**WHAT THE TASK REQUIRES:**
Transcribe the listing below only from the line with "L0_cond_v_blocks: float32 [4112, 4, 16, 64]" up to and including the line with "L3_cond_W: float32 [512, 512]".

**RECORDED DATA:**
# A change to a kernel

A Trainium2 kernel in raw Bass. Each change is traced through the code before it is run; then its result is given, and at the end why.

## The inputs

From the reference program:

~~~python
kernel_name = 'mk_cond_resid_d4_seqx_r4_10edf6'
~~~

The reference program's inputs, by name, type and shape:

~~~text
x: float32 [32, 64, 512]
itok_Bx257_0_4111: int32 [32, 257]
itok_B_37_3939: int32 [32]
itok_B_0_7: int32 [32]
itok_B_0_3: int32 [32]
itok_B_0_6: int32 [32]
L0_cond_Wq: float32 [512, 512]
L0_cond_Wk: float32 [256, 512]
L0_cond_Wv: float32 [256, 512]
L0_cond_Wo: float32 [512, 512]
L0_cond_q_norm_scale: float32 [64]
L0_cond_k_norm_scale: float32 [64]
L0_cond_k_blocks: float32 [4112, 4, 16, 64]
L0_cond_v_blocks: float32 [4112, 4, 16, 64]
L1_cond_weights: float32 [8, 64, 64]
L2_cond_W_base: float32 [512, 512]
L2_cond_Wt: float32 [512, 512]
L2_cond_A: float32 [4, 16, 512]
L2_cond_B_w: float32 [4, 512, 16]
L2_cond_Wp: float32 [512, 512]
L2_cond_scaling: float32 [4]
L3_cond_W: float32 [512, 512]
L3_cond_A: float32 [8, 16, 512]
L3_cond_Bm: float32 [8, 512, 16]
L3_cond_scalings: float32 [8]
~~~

**SOLUTION FOR THIS PROBLEM:**
L0_cond_v_blocks: float32 [4112, 4, 16, 64]
L1_cond_weights: float32 [8, 64, 64]
L2_cond_W_base: float32 [512, 512]
L2_cond_Wt: float32 [512, 512]
L2_cond_A: float32 [4, 16, 512]
L2_cond_B_w: float32 [4, 512, 16]
L2_cond_Wp: float32 [512, 512]
L2_cond_scaling: float32 [4]
L3_cond_W: float32 [512, 512]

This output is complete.